With his sculpture group Penelope (1845-46, Danish National Gallery), which won international acclaim, he moved away from the static Neoclassicism and towards a more dramatic and dynamic style. He created also formed depictions of nature, such as The Panther Hunter (1846, Danish National Gallery).

Among his more notable works would be Hans Christian Ørsted Monument dedicated to physicist Hans Christian Ørsted. The monument was cast in bronze on a base of granite.
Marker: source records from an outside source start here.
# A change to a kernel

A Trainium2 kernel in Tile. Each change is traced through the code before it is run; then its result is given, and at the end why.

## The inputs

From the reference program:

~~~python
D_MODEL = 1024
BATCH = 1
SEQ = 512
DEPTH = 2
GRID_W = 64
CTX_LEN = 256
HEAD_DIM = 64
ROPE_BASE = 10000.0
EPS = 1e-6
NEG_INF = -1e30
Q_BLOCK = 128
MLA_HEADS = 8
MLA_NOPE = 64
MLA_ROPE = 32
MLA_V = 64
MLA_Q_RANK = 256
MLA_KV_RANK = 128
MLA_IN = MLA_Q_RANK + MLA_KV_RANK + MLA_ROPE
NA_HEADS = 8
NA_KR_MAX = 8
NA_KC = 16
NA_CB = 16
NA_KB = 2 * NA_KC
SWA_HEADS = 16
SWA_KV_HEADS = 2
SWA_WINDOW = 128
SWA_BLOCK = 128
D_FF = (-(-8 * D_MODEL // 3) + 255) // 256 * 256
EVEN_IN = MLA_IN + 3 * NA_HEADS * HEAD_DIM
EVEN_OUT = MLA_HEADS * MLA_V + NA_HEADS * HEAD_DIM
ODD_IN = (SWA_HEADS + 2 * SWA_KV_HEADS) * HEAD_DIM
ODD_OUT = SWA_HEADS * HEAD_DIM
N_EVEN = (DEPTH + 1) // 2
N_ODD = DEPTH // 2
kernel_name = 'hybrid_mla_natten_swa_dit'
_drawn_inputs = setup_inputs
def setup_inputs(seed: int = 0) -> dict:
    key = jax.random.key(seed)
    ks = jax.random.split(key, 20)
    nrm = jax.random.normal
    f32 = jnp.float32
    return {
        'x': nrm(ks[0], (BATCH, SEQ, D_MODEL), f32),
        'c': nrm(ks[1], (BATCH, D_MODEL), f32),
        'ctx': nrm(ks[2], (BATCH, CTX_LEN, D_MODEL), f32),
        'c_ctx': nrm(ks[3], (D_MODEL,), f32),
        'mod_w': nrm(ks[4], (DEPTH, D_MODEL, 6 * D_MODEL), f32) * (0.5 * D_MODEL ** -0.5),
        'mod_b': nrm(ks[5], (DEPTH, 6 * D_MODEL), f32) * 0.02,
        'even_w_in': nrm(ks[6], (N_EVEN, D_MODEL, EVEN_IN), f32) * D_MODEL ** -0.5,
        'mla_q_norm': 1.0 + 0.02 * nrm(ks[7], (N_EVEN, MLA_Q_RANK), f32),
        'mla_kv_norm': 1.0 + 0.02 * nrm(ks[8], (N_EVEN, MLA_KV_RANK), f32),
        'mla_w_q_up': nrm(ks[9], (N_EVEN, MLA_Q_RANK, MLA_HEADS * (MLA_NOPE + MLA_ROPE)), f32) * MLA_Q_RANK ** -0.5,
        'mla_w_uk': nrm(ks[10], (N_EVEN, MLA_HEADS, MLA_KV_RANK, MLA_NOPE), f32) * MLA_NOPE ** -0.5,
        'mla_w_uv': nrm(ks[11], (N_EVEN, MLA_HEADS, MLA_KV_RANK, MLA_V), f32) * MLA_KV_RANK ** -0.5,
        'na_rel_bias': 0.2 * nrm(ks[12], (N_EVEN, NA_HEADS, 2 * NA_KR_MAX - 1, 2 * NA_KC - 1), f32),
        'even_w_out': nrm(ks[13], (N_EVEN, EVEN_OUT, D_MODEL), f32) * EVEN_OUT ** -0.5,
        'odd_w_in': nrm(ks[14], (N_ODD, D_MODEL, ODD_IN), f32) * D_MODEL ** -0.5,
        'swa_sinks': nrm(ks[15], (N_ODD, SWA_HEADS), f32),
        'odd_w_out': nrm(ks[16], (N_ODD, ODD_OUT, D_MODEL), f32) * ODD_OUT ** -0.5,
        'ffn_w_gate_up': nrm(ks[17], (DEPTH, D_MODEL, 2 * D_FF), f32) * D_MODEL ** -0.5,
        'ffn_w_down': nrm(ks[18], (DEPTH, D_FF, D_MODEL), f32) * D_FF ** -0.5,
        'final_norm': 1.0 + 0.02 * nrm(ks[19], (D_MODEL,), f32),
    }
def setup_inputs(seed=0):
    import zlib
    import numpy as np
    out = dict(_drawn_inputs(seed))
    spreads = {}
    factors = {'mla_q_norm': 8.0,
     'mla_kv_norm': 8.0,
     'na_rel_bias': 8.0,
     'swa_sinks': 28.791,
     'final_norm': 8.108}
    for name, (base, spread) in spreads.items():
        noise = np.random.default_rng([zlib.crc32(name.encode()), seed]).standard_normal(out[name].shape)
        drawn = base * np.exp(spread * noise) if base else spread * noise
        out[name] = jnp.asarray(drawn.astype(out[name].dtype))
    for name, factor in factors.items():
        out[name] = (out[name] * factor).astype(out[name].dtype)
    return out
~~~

At the foot of the statue sit the three Norns of Norse mythology; Urðr (the past), Verðandi (the present) and Skuld (the future). Situated at Ørstedsparken in central Copenhagen, the monument was inaugurated in 1876.

== Family ==
Jerichau married the painter Elisabeth Jerichau-Baumann and they had 9 children. They were the parents of composer Thorald Jerichau, and landscape artists Harald Jerichau and Holger H. Jerichau.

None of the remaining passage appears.